## Assigned task
Repeat exactly the lines of the entries below from the one with "4. Counters. With" through the one with "6. Does that", both ends included, and nothing else.

## Extracted entries
◆ ◆ ◆ ◆ ◆ ◆ ◆
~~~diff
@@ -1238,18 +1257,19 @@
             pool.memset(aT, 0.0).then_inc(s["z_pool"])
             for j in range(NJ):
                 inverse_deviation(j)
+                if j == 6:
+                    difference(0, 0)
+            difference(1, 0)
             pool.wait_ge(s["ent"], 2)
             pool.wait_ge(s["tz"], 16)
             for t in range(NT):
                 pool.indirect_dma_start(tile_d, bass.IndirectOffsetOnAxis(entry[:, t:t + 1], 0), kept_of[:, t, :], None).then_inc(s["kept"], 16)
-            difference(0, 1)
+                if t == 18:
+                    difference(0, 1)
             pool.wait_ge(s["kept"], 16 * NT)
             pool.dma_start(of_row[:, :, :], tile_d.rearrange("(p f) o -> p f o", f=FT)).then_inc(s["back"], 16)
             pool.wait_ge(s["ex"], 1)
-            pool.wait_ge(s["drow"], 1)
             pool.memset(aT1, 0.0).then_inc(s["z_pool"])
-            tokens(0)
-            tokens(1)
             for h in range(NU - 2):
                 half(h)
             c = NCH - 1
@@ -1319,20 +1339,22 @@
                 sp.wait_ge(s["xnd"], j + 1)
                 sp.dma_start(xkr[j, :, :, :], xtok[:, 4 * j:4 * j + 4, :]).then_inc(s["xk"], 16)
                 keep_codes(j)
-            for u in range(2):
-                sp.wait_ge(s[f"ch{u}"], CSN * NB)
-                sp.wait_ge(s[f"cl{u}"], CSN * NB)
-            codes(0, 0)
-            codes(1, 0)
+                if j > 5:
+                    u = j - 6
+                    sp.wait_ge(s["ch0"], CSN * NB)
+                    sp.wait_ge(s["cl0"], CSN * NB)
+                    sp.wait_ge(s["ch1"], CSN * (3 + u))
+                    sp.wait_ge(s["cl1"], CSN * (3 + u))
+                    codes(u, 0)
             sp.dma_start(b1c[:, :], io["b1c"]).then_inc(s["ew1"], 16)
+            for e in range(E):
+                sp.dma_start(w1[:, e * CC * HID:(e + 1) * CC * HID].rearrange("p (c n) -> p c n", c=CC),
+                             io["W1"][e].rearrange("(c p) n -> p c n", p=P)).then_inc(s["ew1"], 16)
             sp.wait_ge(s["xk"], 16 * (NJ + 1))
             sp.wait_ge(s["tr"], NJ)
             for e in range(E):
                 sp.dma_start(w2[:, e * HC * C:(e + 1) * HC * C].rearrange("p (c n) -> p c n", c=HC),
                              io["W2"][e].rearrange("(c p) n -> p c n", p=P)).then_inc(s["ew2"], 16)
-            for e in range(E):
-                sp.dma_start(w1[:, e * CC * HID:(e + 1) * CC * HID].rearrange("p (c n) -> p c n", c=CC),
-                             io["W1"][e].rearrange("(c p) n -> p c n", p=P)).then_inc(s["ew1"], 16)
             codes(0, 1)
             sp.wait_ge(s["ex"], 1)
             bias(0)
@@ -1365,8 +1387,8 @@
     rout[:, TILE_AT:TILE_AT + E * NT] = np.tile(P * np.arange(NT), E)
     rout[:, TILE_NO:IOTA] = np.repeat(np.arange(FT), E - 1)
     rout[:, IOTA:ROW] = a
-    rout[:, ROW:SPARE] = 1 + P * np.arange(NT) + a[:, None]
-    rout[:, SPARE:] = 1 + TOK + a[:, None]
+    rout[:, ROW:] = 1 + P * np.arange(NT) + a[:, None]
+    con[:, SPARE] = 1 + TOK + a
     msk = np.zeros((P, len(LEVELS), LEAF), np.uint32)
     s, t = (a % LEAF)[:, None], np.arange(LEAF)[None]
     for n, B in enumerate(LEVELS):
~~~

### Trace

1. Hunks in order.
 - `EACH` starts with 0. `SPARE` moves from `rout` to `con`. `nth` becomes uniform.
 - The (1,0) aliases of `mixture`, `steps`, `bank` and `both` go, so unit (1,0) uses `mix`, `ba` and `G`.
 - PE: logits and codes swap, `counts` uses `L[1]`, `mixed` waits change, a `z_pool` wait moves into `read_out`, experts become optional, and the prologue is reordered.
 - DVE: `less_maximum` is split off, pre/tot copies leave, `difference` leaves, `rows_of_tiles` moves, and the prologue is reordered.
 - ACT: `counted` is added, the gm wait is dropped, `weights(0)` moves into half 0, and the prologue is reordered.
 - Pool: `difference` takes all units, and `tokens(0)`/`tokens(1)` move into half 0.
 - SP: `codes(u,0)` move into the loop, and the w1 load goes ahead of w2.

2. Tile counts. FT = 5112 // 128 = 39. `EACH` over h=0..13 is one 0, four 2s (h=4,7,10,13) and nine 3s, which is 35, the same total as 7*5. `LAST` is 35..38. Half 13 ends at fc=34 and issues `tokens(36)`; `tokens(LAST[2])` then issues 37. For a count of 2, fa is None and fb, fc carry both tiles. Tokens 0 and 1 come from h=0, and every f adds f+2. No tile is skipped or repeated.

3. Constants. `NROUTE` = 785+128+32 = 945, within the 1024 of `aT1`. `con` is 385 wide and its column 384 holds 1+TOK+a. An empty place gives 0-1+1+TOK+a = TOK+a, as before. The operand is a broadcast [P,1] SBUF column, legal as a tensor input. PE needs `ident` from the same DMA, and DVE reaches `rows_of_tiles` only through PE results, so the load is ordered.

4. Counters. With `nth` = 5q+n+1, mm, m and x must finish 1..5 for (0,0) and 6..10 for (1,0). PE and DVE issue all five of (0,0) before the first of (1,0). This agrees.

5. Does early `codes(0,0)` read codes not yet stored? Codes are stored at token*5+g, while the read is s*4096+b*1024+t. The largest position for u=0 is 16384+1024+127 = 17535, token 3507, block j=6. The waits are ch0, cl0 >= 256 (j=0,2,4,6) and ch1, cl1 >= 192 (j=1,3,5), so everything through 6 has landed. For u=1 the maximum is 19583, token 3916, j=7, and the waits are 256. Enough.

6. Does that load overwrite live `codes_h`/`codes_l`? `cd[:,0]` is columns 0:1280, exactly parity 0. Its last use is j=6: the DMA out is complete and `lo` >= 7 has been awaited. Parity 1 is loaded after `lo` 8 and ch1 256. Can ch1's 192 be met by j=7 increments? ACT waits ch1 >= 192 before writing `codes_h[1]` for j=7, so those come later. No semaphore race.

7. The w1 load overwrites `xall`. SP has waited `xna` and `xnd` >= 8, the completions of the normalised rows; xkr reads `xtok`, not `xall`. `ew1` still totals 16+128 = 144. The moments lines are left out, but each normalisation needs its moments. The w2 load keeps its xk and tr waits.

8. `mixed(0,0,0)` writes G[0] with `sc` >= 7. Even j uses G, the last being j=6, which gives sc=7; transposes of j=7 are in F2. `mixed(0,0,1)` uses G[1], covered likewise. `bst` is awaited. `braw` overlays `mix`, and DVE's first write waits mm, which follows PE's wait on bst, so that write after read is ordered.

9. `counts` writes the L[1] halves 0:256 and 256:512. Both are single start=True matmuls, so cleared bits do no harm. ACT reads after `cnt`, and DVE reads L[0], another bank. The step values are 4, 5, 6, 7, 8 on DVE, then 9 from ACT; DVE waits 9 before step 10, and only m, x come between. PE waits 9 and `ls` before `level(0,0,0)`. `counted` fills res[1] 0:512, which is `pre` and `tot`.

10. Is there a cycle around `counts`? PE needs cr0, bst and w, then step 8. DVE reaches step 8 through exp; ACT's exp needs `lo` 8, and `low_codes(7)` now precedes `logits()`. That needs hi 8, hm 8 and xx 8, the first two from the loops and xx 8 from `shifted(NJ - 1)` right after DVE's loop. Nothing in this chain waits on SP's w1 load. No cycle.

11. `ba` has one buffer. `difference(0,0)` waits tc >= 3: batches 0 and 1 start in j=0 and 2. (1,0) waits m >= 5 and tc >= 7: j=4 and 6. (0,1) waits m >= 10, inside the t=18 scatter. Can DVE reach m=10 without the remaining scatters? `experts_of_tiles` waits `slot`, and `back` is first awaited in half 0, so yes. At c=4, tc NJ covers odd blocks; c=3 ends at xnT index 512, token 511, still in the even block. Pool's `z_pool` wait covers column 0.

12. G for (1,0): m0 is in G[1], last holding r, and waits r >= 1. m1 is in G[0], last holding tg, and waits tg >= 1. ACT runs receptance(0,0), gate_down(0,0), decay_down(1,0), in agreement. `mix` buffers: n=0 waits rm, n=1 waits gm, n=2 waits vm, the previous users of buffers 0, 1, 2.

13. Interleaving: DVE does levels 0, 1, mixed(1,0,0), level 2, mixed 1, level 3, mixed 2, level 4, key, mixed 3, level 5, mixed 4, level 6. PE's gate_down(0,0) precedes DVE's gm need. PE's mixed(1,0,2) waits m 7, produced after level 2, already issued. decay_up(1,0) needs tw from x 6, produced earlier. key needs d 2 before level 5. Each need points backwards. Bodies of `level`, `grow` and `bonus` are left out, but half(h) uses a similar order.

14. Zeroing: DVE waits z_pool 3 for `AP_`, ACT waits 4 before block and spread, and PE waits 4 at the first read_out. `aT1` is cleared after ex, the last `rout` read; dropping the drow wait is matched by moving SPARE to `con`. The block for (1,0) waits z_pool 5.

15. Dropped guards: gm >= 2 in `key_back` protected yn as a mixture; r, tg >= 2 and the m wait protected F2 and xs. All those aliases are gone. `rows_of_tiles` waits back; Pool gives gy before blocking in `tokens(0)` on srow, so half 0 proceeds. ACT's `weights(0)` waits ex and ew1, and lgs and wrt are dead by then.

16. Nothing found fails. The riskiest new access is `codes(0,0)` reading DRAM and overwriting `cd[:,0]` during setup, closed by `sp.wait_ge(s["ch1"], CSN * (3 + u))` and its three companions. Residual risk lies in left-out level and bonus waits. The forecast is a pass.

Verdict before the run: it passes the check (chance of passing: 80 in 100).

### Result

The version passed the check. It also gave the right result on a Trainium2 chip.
◆ ◆ ◆ ◆ ◆ ◆ ◆
## Response to this task
4. Counters. With `nth` = 5q+n+1, mm, m and x must finish 1..5 for (0,0) and 6..10 for (1,0). PE and DVE issue all five of (0,0) before the first of (1,0). This agrees.

5. Does early `codes(0,0)` read codes not yet stored? Codes are stored at token*5+g, while the read is s*4096+b*1024+t. The largest position for u=0 is 16384+1024+127 = 17535, token 3507, block j=6. The waits are ch0, cl0 >= 256 (j=0,2,4,6) and ch1, cl1 >= 192 (j=1,3,5), so everything through 6 has landed. For u=1 the maximum is 19583, token 3916, j=7, and the waits are 256. Enough.

6. Does that load overwrite live `codes_h`/`codes_l`? `cd[:,0]` is columns 0:1280, exactly parity 0. Its last use is j=6: the DMA out is complete and `lo` >= 7 has been awaited. Parity 1 is loaded after `lo` 8 and ch1 256. Can ch1's 192 be met by j=7 increments? ACT waits ch1 >= 192 before writing `codes_h[1]` for j=7, so those come later. No semaphore race.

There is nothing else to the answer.